Records for the task:
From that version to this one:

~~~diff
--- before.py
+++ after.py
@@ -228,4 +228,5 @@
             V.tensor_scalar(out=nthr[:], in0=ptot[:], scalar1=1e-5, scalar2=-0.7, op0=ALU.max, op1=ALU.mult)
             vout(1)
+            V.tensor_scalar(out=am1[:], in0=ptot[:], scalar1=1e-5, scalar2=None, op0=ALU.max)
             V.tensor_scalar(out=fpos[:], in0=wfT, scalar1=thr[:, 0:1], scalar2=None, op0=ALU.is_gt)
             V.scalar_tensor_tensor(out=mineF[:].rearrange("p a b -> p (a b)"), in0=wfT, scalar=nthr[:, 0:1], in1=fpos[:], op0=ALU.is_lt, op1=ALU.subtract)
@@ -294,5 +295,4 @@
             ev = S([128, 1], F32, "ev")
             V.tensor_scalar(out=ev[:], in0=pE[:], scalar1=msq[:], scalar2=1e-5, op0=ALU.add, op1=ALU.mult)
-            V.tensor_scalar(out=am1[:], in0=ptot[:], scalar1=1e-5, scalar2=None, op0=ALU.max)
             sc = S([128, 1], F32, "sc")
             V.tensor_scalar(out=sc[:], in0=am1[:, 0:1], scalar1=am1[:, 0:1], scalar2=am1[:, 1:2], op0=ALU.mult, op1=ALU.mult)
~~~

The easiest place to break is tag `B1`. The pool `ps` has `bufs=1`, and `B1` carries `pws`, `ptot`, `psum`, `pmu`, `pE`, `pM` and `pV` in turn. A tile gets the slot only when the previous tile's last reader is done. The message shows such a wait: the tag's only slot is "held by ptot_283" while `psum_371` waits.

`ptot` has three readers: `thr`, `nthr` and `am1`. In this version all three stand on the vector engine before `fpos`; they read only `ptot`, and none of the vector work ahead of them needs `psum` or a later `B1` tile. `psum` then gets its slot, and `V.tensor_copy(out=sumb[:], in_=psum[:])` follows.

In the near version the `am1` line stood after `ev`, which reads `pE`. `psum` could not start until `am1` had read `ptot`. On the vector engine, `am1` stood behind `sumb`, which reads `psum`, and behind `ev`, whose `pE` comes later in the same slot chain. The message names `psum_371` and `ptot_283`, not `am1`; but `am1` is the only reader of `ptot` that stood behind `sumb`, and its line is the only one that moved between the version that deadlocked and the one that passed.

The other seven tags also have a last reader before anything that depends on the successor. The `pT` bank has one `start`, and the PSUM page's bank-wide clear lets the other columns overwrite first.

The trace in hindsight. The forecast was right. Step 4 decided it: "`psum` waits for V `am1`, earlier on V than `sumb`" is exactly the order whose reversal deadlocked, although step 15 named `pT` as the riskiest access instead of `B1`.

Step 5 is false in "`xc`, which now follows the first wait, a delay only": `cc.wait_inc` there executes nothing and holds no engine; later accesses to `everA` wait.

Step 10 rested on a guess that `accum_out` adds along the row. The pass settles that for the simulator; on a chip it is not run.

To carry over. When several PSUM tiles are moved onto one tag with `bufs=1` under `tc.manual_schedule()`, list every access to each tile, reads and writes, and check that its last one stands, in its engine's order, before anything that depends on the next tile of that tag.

Task objective: Please copy, exactly as written, every line in the listing above from the line with "The easiest place" up to and including the line with "In this version".

Exercise response:
The easiest place to break is tag `B1`. The pool `ps` has `bufs=1`, and `B1` carries `pws`, `ptot`, `psum`, `pmu`, `pE`, `pM` and `pV` in turn. A tile gets the slot only when the previous tile's last reader is done. The message shows such a wait: the tag's only slot is "held by ptot_283" while `psum_371` waits.

`ptot` has three readers: `thr`, `nthr` and `am1`. In this version all three stand on the vector engine before `fpos`; they read only `ptot`, and none of the vector work ahead of them needs `psum` or a later `B1` tile. `psum` then gets its slot, and `V.tensor_copy(out=sumb[:], in_=psum[:])` follows.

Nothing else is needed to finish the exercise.